Economic Data: Core consumer price index (CPI) is reported lower than expected and is at the low of this year. The cooldown is mainly driven by the drop in rent prices. Core producer price index (PPI) dropped as well. The data indicated a cooldown in both inflation and the economy, which is a sign for the Fed to be less aggressive on the rate hike.
CMBS: A recent default of a large portfolio in the Sun Belt region has increased the concerns in commercial mortgage-backed security (CMBS). Office properties are considered the main driver of credit risks in the commercial real estate market. More risks are suggested to add in AA tranches.
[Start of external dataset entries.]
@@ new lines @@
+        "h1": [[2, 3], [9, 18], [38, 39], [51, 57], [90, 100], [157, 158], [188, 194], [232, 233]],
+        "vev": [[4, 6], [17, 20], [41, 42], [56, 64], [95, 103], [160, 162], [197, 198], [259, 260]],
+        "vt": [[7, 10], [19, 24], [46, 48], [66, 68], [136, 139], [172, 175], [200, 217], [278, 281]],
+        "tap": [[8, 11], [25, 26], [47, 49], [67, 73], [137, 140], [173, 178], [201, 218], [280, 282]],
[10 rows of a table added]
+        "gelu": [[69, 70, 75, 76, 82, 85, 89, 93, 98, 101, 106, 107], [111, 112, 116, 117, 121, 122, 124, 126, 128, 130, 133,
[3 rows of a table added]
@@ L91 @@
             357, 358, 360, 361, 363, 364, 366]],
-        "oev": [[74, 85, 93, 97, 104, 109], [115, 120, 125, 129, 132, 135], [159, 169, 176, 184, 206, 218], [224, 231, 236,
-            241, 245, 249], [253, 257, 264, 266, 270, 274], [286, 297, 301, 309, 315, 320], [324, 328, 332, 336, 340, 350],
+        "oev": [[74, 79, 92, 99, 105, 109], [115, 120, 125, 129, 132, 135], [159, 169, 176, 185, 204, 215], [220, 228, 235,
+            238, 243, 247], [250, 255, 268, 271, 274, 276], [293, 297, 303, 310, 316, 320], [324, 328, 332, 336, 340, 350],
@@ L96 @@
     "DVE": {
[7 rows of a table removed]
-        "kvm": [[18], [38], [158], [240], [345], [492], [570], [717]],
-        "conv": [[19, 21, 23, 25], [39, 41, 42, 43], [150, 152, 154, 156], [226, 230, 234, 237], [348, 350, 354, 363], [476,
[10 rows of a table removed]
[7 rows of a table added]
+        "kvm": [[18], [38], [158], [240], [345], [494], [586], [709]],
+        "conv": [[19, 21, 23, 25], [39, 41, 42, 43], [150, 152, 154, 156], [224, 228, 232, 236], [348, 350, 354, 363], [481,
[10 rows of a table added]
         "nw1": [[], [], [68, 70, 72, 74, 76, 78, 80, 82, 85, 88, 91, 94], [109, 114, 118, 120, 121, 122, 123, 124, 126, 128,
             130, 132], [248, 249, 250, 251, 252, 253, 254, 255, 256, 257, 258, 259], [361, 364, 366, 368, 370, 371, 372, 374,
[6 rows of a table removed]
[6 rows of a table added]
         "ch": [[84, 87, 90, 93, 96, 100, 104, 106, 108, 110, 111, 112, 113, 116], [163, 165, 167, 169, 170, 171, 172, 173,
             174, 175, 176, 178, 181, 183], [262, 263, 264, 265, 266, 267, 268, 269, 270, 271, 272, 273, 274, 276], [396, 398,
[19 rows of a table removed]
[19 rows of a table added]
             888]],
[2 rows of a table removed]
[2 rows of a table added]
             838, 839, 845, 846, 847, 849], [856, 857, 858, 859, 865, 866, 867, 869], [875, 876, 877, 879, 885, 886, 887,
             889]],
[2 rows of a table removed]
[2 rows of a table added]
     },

China Property: The property sector in China is recovering but in an unusual way. Secondary market outperformed the primary market substantially, indicating that buyers are cautious about the pre-sold uncomplete properties. Default risks in China property HY bonds remain high as the liquidity condition of the developers is still under pressure.
*Data as of market close. 5-day change ending on Friday.
VIEW FROM THE STREET
Goldman Sachs: Dividend stocks are expected to outperform growth stocks as economic growth slows. Historically, investors avoided investing in companies that make large capital investments (i.e. CapEx, R&D) during economic downturns. However, the effects have lagged, mainly attributed to the outperformance of mega-cap growth stocks.
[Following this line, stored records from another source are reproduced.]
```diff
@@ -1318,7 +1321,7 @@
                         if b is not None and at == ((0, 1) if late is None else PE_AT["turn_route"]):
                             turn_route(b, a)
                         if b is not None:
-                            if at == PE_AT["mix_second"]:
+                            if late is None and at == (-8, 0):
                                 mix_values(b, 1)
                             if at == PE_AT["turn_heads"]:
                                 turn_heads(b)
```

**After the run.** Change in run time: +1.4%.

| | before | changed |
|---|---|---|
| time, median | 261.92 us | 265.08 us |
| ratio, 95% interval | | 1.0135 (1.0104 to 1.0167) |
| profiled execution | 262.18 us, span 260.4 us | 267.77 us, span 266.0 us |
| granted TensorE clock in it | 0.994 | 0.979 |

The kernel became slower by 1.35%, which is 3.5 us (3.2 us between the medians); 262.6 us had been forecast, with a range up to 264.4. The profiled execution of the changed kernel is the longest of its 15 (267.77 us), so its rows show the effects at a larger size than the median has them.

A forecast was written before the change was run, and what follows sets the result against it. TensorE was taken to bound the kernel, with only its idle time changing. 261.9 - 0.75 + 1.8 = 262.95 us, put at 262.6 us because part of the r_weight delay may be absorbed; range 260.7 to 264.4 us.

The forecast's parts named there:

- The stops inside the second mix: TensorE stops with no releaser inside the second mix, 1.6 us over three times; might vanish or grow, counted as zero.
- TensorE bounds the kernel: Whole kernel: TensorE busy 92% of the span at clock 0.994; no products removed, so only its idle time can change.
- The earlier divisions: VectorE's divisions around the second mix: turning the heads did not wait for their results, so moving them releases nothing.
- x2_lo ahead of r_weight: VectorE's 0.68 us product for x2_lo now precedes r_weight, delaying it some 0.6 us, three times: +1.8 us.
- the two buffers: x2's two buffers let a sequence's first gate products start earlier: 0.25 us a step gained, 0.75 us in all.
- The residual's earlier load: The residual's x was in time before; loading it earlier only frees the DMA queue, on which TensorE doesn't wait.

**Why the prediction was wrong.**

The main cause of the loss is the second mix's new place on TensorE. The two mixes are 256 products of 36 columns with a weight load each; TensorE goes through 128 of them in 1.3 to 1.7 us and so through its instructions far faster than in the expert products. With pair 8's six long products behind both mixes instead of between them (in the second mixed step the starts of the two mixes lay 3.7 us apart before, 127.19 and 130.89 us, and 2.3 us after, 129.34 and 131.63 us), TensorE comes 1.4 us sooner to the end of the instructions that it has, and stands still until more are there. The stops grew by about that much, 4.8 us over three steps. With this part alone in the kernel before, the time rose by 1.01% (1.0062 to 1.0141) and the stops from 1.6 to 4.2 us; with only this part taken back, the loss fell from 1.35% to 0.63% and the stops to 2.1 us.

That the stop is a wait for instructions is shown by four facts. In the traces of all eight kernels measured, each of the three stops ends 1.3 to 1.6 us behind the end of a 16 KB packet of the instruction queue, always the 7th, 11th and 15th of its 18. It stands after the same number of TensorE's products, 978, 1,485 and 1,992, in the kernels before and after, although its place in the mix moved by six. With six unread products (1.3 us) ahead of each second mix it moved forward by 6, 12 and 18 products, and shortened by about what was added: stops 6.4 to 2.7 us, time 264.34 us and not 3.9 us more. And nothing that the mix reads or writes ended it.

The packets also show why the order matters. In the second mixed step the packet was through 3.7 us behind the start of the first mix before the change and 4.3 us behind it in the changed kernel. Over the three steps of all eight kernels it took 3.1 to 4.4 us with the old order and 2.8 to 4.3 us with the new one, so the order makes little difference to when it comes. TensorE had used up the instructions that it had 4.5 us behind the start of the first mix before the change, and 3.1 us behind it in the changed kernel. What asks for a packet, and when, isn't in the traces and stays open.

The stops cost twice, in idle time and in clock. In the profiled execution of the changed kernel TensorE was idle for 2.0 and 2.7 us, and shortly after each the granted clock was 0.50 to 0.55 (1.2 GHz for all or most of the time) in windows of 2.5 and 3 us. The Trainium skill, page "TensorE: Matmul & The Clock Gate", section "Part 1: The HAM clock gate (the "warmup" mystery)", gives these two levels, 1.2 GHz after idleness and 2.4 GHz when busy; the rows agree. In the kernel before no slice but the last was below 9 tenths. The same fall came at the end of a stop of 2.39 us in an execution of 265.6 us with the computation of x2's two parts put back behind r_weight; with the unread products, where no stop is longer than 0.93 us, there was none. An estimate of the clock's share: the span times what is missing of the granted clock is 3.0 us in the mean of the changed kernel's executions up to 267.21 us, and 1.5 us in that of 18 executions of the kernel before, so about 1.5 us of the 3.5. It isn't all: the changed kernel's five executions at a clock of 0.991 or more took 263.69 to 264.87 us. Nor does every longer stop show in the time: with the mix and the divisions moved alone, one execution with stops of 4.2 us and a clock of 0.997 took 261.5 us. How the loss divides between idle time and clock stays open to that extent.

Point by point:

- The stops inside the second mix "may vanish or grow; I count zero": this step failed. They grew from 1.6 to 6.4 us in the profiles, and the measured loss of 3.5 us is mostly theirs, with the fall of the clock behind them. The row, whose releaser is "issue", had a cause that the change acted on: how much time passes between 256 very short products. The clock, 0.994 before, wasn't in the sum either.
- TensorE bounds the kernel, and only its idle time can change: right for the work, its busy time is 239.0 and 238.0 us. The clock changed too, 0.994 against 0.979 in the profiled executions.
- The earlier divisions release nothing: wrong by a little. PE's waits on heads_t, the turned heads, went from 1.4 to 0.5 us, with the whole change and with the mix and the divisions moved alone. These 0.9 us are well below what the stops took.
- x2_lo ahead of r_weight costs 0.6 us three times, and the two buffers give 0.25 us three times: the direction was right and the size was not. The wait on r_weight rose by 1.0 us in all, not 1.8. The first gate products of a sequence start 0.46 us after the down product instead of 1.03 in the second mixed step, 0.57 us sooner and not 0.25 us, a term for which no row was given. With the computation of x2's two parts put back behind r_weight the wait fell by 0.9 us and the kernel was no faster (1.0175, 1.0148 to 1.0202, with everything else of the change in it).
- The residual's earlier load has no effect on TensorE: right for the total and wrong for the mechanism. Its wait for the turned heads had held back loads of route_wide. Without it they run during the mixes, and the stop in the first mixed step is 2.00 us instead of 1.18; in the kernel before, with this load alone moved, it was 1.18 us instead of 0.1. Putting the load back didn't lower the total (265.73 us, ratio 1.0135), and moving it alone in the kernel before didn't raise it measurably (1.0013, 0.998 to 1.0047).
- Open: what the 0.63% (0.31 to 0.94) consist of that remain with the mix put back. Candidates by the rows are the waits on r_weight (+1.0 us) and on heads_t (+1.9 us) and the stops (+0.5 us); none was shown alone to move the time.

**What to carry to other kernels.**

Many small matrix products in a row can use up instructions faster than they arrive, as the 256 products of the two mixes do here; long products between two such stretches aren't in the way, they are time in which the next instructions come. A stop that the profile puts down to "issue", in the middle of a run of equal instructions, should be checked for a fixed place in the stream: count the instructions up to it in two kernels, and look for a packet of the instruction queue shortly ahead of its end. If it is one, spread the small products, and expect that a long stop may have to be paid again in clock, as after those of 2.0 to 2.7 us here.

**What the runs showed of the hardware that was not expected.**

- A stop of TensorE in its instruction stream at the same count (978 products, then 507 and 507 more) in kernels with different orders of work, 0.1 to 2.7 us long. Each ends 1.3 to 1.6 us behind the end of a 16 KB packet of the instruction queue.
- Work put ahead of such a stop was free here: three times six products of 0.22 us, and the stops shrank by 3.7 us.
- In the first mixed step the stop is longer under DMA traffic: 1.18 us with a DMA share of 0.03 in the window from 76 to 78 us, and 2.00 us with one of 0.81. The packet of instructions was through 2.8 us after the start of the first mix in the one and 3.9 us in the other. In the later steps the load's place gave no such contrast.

Blackrock: We underweight Developed Market (DM) equities as they are not pricing the recession as we see ahead. The current recession is different from past recessions as rate cuts are not expected to happen in the near future to support risky assets like equities. In addition, corporate earnings expectations do not reflect even a modest recession.
Goldman Sachs: Short-dated bank bonds are recommended as the liquidity conditions are showing improvements. Price impact coefficient of short-dated treasury has dropped and bid-ask spreads of short-dated corporate bonds have narrowed, indicating the market depth for short-dated bonds has been improving.
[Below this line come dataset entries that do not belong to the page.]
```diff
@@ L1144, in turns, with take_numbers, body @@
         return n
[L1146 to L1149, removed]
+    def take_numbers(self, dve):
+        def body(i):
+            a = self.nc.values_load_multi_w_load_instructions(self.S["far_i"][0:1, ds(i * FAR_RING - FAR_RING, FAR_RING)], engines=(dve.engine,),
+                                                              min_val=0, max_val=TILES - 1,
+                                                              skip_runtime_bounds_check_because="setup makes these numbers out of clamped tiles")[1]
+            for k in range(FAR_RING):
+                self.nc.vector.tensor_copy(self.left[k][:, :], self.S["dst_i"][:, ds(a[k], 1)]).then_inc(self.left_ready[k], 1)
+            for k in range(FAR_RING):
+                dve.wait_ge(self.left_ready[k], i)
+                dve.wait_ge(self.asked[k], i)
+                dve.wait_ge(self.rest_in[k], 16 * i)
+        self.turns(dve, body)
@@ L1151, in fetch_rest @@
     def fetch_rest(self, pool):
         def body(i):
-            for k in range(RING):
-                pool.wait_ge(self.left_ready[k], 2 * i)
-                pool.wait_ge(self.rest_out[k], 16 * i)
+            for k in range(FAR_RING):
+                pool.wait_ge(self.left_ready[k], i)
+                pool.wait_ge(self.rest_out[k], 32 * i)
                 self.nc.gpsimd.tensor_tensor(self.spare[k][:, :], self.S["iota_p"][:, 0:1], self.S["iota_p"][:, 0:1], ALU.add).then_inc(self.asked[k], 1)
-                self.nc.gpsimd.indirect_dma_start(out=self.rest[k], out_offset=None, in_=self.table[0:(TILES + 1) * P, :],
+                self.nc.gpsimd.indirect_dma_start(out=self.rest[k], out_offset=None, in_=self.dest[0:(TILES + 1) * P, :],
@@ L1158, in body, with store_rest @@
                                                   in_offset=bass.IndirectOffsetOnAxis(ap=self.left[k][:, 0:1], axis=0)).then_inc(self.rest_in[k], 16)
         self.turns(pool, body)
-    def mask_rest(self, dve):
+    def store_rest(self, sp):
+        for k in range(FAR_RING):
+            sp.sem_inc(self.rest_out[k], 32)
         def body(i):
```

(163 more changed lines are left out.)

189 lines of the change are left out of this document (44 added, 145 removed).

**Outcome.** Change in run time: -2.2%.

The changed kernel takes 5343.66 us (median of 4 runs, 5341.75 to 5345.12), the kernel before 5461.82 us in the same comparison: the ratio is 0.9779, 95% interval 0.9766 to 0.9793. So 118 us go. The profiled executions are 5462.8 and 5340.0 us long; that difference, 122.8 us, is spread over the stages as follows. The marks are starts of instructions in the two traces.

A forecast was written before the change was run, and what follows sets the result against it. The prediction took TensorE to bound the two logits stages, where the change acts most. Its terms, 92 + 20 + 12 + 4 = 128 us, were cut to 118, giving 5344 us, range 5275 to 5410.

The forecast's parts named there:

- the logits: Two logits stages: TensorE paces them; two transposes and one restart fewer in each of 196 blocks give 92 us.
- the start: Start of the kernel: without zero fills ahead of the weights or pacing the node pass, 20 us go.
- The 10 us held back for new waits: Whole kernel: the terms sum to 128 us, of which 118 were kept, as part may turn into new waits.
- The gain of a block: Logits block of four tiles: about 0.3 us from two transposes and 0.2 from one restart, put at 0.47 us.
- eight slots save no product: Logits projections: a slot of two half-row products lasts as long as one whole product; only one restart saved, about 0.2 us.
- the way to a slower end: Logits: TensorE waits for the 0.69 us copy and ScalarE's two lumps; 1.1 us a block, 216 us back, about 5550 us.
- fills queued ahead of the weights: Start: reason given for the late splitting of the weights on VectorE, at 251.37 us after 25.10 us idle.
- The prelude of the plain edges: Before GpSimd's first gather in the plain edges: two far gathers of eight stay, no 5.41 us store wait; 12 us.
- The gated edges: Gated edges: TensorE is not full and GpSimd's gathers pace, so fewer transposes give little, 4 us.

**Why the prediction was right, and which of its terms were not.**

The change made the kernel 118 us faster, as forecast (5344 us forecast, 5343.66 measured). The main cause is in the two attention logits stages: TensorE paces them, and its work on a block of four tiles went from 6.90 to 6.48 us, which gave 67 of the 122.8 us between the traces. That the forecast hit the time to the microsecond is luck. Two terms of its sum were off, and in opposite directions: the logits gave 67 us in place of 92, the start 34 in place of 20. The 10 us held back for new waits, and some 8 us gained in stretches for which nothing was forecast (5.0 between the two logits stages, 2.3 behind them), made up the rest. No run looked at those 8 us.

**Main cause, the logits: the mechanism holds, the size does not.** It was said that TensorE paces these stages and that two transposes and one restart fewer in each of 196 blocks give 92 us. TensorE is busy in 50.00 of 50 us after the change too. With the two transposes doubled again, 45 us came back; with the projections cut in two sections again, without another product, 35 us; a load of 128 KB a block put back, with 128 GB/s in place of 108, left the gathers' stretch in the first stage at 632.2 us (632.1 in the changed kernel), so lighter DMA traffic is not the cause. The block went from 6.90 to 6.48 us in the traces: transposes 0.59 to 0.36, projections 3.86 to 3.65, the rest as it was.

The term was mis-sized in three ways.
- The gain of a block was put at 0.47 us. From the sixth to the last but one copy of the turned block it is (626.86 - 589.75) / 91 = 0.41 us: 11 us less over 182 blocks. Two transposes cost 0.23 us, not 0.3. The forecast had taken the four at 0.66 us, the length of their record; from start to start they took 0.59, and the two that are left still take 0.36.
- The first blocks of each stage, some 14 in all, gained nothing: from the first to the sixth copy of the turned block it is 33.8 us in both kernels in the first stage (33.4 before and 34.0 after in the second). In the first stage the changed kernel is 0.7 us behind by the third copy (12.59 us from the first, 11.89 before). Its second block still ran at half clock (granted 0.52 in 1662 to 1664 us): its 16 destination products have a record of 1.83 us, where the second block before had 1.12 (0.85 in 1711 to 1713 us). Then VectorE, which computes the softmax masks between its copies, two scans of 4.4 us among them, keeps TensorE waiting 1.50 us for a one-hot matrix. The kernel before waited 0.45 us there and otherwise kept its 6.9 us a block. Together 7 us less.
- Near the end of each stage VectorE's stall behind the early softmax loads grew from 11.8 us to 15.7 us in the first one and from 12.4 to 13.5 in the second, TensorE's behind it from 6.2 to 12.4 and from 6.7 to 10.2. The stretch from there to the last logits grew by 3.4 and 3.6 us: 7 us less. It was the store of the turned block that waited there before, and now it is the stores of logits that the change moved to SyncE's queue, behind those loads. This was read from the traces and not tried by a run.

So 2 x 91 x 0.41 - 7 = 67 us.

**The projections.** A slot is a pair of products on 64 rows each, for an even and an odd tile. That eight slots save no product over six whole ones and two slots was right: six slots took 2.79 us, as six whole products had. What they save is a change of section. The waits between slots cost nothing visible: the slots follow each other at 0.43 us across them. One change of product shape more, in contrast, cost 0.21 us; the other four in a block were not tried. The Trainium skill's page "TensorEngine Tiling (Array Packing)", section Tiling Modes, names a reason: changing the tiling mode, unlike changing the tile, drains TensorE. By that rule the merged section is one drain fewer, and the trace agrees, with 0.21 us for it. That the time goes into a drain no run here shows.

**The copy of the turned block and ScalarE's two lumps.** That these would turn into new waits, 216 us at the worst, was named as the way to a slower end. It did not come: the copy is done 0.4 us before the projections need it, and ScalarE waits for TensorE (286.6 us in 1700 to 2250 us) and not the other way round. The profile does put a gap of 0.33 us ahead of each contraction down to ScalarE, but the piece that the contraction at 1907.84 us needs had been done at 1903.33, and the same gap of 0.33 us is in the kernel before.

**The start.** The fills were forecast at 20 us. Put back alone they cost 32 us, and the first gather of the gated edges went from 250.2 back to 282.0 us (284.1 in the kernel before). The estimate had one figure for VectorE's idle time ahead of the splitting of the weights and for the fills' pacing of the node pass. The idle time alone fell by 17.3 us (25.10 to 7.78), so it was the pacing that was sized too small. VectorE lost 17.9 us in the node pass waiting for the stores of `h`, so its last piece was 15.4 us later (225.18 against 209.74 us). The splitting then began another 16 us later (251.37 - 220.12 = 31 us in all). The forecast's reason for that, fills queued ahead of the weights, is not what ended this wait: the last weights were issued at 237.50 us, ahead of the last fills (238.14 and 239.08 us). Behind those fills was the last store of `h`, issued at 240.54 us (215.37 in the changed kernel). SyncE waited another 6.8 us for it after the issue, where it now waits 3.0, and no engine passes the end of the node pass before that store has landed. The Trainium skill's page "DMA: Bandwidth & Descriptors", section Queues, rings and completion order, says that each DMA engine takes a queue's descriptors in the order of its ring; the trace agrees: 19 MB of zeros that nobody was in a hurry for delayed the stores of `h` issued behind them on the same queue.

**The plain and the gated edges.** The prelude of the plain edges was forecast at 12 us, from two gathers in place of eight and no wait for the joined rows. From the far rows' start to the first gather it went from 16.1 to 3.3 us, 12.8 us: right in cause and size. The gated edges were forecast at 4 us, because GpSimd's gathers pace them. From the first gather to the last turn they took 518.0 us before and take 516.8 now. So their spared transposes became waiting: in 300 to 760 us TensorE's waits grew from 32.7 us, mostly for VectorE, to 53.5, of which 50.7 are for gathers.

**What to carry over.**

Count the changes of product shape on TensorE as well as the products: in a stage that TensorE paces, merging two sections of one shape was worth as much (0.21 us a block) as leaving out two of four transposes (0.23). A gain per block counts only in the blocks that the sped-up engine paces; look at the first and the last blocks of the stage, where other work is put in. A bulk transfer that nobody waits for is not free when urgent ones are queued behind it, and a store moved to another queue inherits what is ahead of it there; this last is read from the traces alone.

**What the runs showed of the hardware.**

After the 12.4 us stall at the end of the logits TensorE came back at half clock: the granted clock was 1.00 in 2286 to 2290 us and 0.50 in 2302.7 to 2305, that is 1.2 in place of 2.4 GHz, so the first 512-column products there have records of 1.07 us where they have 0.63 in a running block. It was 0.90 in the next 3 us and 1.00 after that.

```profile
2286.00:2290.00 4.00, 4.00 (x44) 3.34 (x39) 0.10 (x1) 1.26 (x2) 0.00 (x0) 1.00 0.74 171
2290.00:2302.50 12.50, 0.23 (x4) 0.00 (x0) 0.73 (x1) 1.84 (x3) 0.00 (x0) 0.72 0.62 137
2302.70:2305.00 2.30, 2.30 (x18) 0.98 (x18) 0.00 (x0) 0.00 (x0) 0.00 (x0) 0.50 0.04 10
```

Blackrock: Inflation-linked debts are more attractive since March’s crisis. It is time to take advantage when the market is pricing lower inflation, while we see structural trends supporting higher inflation.
Goldman Sachs: Market has been focusing on the recession risks after the bank failure in March. However, there is still no sign of recession after a month. By looking at the high-frequency activity data, consumer services remain resilient and there is limited impact on layoffs. With the declining risk of the outright banking crisis, the uncertainty of economic growth is reduced.
UBS: Although the inflation is cooling, it is still sticky and well above the Fed’s target. May could be the final hike of the cycle if the inflation and job market continues to cool down. If the Fed pauses hike after May and inflation stays above 2% of its target, it is possible for Fed to hike the rate again to bring down inflation.